東京スカイツリーに関する知的財産(名称・ロゴマーク・シルエットデザイン・完成予想CG)は、東武タワースカイツリー株式会社等の著作権・商標権により保護されております。使用に関しては、東京スカイツリーのイメージ維持のため、東京スカイツリーライセンス事務局で管理しております。これら知的財産は事務局の許諾なしに使用する事はできません。商品化や広告・販促での活用など、東京スカイツリー知的財産のご使用に関するお問合せは、下記事務局までお願いいたします。
なお、商品化についてのお問合せは、一般ライセンスのみを対象とさせていただいております。
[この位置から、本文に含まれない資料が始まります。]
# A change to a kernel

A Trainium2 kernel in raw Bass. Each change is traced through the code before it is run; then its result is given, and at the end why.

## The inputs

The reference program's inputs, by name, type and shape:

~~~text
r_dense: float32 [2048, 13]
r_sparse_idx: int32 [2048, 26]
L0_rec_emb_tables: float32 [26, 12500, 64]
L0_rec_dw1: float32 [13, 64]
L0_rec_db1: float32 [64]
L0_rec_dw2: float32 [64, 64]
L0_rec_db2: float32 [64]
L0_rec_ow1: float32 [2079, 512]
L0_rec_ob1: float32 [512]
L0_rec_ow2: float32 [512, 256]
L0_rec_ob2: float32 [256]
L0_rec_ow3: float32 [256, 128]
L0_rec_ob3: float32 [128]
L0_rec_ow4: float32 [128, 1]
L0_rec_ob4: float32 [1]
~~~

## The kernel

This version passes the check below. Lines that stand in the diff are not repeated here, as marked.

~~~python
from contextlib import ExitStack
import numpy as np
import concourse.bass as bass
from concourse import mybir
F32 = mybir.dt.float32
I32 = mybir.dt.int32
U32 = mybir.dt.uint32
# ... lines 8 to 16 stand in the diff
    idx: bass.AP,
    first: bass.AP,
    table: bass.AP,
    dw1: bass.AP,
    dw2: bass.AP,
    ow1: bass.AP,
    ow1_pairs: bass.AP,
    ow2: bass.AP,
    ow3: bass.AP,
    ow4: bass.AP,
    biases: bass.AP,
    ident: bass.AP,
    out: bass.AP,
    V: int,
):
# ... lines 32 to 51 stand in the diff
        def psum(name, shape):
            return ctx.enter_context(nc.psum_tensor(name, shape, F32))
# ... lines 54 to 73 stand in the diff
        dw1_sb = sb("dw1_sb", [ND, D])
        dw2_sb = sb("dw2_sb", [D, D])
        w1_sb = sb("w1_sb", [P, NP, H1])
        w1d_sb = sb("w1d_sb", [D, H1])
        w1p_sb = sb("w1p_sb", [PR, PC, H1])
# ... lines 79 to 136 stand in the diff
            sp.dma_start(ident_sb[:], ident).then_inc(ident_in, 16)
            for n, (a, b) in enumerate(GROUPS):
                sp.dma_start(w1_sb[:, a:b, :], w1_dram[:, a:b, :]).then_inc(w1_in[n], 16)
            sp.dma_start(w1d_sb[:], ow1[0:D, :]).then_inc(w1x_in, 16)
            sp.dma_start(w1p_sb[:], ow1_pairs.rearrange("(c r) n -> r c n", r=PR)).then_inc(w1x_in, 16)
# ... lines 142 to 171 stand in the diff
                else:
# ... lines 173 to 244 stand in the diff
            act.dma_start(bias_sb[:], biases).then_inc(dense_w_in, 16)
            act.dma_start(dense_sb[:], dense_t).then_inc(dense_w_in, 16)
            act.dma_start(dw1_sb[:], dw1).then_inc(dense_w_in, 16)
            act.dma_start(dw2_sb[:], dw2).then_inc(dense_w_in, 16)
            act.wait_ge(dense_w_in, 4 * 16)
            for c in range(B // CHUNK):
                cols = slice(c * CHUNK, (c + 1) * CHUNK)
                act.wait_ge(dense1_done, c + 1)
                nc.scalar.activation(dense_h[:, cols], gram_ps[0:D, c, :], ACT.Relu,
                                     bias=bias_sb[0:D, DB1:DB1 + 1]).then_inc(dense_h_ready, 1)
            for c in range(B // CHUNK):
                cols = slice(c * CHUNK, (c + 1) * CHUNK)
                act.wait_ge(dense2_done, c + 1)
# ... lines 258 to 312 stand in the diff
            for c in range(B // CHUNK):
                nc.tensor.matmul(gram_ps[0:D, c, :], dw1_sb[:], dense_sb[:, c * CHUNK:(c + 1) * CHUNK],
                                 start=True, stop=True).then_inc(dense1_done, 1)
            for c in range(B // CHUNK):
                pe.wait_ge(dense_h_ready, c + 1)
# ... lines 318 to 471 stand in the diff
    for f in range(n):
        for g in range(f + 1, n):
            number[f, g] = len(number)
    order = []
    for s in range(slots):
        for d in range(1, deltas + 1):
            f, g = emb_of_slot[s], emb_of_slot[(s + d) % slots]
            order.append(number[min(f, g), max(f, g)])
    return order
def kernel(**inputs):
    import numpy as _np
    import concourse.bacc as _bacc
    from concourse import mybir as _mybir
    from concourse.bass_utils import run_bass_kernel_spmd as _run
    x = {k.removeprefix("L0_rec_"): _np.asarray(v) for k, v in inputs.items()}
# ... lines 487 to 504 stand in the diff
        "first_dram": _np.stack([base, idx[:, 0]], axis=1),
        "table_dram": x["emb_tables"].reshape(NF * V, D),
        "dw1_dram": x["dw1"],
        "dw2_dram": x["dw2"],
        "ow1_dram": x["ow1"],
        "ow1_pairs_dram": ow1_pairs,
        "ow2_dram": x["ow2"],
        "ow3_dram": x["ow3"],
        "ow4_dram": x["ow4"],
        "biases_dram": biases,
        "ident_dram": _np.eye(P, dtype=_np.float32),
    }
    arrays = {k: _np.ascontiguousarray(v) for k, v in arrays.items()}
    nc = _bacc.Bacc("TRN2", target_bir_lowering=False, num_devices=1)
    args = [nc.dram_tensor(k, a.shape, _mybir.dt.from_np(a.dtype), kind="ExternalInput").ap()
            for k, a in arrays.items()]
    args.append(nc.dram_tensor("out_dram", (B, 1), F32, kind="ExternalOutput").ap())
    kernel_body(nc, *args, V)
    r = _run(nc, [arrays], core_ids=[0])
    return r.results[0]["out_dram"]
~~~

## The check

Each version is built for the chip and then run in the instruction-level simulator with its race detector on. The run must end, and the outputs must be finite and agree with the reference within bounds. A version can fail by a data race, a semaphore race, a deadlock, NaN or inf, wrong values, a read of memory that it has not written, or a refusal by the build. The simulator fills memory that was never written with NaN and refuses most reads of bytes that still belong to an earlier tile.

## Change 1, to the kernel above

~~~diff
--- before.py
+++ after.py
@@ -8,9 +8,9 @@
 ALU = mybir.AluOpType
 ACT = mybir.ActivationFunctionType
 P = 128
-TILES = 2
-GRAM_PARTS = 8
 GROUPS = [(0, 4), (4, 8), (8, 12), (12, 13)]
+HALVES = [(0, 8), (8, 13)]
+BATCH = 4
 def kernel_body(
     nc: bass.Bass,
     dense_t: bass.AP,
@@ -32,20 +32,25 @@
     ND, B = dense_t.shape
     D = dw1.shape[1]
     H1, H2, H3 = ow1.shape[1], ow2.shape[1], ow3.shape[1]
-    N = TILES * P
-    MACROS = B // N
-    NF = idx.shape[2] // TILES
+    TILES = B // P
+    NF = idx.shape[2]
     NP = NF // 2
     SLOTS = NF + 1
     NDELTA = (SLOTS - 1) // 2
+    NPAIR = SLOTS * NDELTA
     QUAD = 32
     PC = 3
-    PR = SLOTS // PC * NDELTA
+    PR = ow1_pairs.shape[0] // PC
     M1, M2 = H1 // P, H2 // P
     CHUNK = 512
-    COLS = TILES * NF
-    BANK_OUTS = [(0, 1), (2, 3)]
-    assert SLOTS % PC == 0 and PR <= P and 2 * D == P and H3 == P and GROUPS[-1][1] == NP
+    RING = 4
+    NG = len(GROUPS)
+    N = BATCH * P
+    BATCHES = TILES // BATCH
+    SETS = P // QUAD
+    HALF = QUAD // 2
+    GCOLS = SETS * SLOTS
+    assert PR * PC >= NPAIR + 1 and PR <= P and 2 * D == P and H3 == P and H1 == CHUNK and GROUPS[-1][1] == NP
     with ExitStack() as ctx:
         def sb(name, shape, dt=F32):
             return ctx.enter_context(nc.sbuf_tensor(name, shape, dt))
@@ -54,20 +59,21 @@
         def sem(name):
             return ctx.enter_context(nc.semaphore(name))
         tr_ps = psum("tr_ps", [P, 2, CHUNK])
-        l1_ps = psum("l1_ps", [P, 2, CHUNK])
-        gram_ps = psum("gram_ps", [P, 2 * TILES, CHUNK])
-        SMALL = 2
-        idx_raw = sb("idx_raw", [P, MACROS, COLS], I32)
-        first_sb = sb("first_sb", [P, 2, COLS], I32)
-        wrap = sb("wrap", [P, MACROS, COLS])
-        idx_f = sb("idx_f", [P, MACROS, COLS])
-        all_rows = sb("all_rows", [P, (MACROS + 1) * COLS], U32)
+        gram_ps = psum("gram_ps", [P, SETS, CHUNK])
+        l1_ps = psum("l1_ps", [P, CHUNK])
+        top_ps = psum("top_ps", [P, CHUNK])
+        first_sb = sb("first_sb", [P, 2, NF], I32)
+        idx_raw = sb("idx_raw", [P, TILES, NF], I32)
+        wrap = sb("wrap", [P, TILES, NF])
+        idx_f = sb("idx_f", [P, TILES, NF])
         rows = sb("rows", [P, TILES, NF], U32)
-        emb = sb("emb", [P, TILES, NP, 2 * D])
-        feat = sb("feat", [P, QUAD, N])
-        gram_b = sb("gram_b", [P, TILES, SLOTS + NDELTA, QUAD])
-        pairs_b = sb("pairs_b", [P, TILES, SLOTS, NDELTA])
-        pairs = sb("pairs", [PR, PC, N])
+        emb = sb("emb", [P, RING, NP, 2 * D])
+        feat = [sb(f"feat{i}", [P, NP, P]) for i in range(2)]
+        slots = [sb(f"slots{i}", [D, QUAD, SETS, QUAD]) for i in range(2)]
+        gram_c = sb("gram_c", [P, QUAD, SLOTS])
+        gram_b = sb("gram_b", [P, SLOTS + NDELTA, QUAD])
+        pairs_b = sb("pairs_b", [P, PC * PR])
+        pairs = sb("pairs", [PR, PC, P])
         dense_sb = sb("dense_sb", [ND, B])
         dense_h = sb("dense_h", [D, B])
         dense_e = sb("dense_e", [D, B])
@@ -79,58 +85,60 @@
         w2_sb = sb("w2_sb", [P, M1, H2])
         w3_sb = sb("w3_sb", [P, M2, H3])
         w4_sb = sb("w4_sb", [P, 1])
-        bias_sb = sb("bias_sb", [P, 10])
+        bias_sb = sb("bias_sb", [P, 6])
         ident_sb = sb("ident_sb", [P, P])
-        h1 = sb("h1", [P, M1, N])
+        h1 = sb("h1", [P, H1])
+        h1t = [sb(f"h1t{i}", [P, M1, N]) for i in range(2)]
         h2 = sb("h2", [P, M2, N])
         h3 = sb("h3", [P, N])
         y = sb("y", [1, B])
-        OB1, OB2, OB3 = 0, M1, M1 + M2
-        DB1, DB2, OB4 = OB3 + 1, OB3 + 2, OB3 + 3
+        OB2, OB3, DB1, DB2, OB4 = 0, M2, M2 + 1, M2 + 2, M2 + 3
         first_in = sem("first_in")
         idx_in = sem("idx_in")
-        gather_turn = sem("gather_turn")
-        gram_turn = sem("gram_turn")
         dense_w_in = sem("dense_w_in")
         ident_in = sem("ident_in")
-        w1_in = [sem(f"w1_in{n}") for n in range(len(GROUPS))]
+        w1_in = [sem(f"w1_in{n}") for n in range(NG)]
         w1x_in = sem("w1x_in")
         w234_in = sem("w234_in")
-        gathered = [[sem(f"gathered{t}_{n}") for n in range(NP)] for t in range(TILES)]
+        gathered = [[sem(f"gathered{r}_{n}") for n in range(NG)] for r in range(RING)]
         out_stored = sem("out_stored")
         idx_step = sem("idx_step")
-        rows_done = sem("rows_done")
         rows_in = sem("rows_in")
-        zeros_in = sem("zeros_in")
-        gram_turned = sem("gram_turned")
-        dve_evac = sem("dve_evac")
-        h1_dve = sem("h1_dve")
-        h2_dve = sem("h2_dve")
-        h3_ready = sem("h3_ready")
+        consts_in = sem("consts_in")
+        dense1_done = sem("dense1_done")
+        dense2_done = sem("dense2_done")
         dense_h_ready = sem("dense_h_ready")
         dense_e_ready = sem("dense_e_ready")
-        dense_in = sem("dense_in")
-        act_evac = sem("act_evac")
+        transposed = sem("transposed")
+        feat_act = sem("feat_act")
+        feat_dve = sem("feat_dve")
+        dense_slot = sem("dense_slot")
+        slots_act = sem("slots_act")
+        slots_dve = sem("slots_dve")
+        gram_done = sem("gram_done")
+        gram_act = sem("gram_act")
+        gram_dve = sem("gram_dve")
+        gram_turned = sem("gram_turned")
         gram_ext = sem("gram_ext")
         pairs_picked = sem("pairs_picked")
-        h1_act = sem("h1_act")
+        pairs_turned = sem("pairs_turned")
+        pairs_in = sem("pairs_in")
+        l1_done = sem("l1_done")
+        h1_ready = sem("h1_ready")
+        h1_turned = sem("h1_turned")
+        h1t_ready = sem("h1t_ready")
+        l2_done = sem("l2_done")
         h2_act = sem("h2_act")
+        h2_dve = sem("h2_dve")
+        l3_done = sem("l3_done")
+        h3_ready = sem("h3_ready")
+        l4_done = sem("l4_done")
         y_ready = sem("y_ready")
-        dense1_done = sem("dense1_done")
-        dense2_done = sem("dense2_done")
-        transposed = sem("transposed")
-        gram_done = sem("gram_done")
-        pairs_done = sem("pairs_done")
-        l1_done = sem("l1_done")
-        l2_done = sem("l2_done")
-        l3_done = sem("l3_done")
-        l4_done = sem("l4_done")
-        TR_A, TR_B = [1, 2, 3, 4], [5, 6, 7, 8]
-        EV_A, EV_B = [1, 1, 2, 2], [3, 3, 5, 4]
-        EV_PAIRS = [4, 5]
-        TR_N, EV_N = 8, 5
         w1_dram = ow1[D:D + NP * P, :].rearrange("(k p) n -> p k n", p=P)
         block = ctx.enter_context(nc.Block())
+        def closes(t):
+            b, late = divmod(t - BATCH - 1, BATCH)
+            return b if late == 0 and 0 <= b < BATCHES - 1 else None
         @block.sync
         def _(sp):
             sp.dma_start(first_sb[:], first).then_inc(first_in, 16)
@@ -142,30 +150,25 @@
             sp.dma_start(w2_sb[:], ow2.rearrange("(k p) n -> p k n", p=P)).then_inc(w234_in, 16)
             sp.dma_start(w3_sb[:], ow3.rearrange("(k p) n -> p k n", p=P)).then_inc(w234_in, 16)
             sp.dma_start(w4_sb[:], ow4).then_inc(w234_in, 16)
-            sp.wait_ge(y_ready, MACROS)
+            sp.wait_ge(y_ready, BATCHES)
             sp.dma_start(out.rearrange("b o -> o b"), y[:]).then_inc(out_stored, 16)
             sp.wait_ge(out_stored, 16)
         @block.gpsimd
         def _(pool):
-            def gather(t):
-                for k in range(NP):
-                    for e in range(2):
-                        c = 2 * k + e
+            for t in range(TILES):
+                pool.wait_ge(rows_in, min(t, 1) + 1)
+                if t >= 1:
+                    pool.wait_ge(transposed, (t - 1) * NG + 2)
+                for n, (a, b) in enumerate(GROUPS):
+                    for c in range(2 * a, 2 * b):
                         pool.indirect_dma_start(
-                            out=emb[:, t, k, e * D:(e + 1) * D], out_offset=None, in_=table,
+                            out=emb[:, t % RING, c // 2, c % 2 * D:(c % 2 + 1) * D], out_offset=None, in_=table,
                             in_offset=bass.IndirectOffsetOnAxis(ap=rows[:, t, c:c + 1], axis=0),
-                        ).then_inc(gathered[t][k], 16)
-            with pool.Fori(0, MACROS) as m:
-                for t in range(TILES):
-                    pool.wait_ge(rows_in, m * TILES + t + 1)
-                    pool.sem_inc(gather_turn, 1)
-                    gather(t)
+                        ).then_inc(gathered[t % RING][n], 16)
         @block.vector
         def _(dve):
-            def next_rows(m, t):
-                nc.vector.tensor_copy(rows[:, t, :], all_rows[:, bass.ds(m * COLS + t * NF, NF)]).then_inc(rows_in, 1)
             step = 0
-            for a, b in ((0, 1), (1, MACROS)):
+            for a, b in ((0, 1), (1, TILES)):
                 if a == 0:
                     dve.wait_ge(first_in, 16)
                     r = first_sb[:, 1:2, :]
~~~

OEMに関するお問合せは受け付けておりません。
また、知的財産使用およびライセンス以外の一般的なお問合せ、ならびに商品のセールス等につきましてもお答えできませんので、ご理解下さいますようお願いいたします。

東京タワーみたいに「外観的形象」と明示されていない分良心的な感じがします。
細かいですが大事な事です。
前回書いたように、建築物の外観が著作物として保護される範囲は非常に狭く、スカイツリーのような巨大建築物の著作権を侵害する事なんて、実質的には不可能なのですから。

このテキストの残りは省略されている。